CREATE AGENT ai_agent
USING
model = 'conversational_model',
skills = ['text2sql_skill', 'kb_skill'];
Test the agent:
SELECT question, answer
FROM ai_agent
WHERE question = 'How many houses were sold in 2015?';
Optional: Deploy the Agent to Slack
CREATE DATABASE mindsdb_slack
WITH ENGINE = 'slack',
PARAMETERS = {
"token": "xoxb-xxx",
"app_token": "xapp-xxx"
};
CREATE CHATBOT ai_chatbot
USING
database = 'mindsdb_slack',
agent = 'ai_agent';
Your AI agent is now live on Slack and can be interacted with directly by your team.
Automating Knowledge Base Updates
To refresh your knowledge base regularly:
CREATE JOB update_kb_hourly AS (
INSERT INTO my_knowledge_base (
SELECT * FROM data_source WHERE id > LAST
)
) EVERY hour;
Example Questions You Can Ask
- "How many houses were sold in California in 2012?"
- "Summarize the key insights from the PDF report."

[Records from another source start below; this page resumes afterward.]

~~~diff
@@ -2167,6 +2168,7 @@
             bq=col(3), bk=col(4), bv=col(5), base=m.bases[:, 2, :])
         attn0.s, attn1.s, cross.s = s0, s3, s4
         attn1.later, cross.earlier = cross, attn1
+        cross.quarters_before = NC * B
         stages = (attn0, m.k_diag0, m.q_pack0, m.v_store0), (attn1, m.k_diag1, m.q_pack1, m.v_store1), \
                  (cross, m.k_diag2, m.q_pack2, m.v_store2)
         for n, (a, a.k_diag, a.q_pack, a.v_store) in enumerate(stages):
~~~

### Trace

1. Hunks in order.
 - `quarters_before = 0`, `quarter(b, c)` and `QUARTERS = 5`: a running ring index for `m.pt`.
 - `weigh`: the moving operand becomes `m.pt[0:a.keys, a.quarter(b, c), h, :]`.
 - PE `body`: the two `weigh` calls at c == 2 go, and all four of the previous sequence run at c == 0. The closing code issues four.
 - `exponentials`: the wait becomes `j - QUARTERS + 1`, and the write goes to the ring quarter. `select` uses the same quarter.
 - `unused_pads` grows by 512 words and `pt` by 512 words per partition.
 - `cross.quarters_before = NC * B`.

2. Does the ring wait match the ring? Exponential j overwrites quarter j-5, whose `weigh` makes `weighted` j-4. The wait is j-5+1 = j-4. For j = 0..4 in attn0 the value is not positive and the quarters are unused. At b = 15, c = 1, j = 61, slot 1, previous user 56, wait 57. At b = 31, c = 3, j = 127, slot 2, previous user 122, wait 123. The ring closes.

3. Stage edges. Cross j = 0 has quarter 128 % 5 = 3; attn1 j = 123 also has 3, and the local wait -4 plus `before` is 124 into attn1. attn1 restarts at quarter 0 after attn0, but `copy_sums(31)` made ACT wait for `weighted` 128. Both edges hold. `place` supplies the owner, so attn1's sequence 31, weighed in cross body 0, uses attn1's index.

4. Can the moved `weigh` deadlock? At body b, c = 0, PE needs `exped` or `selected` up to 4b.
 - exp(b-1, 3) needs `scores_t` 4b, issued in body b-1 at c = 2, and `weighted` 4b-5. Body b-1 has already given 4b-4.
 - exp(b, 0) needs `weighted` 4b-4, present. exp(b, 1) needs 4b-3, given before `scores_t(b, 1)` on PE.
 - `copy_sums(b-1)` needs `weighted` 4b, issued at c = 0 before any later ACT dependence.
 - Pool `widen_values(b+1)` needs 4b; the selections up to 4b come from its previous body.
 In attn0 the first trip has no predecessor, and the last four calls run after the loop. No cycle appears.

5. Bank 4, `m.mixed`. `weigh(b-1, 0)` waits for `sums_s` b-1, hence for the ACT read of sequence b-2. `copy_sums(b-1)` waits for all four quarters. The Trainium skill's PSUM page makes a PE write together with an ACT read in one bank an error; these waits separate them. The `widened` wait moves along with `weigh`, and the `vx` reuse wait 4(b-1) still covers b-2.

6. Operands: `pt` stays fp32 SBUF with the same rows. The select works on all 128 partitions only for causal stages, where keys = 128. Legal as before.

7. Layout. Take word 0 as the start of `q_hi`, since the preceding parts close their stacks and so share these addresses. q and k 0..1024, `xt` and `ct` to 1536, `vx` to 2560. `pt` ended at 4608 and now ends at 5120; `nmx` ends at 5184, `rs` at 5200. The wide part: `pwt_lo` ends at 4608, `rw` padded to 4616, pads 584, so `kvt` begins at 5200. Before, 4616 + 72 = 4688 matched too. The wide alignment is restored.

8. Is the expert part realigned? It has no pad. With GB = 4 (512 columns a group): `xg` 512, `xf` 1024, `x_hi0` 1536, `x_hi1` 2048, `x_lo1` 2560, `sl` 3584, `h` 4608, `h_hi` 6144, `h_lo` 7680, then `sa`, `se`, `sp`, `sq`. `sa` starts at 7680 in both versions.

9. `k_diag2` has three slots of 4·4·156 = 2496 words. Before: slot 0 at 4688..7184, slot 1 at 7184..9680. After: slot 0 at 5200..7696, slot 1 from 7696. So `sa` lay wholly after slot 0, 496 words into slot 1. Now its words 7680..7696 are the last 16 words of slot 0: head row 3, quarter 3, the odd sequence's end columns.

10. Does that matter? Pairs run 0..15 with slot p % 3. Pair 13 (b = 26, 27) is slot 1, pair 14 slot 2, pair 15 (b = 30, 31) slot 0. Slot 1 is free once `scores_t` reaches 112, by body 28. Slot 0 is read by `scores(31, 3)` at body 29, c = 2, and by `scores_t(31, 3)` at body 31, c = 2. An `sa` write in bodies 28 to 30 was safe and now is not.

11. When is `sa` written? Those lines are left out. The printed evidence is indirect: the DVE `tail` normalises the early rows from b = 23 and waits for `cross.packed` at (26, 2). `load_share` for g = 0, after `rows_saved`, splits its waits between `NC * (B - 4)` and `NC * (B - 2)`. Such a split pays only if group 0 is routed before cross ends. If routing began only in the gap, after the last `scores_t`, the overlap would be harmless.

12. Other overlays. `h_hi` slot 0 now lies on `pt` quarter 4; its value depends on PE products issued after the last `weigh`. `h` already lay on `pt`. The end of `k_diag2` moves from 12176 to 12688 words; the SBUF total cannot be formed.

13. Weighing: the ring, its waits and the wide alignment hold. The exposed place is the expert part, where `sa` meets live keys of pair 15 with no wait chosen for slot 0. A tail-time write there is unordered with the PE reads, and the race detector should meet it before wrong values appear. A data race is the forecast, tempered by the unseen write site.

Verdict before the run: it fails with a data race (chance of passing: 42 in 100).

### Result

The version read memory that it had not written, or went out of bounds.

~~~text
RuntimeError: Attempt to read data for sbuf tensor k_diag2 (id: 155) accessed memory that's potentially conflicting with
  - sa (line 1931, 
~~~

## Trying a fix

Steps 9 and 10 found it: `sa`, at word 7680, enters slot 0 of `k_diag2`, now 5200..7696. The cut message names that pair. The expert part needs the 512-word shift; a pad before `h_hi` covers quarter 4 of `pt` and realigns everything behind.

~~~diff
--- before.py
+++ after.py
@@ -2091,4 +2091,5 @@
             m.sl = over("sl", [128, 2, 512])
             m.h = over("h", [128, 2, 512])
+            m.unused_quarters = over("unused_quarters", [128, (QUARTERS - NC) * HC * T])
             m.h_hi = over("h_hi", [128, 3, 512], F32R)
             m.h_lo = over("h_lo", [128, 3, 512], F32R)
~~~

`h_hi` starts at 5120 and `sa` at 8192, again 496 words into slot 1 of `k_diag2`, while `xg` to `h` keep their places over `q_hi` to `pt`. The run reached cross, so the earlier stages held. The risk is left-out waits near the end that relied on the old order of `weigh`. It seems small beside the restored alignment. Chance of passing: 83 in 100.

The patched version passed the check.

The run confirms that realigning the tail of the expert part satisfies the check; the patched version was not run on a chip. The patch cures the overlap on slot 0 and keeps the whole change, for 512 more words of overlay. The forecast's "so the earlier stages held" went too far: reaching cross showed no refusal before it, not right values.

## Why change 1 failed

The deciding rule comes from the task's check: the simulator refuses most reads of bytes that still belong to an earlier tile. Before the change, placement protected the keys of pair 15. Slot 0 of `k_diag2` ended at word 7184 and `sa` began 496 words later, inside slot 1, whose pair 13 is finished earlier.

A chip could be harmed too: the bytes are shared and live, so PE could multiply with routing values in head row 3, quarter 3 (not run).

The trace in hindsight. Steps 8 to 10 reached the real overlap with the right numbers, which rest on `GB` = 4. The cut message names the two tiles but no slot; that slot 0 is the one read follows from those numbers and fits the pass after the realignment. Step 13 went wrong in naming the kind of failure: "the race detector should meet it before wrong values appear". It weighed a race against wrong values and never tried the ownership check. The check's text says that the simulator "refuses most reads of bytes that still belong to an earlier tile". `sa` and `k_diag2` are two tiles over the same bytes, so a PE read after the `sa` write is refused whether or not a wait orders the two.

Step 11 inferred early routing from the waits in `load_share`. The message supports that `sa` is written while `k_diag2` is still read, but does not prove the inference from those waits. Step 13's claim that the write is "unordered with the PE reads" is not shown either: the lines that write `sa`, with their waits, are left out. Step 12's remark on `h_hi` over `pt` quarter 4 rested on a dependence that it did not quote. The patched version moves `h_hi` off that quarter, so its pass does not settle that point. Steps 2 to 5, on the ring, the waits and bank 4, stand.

- "What is the average price of houses sold per state in 2015?"
Use Cases
- Internal AI assistants for querying data systems
- Customer support bots with product manuals in PDF format
- AI dashboards for real-time analytics and summaries
- Slack bots that act as knowledge agents for your team
SEO Keywords (Technical)
- Build AI agent with MindsDB
- Natural language to SQL chatbot
- LangChain agent integration
- RAG PDF chatbot with SQL
- PostgreSQL GPT chatbot
- Hugging Face Embeddings MindsDB
- MindsDB Slack integration
- Enterprise LLM agent orchestration
Conclusion
By combining MindsDB with OpenAI or Hugging Face models, you can rapidly develop intelligent agents that understand both structured and unstructured data sources. With just a few SQL-like commands, we’ve created an end-to-end AI workflow that can be deployed across business-critical applications.
For enterprise use cases, this stack scales well for document understanding, sales analytics, research summarization, and beyond.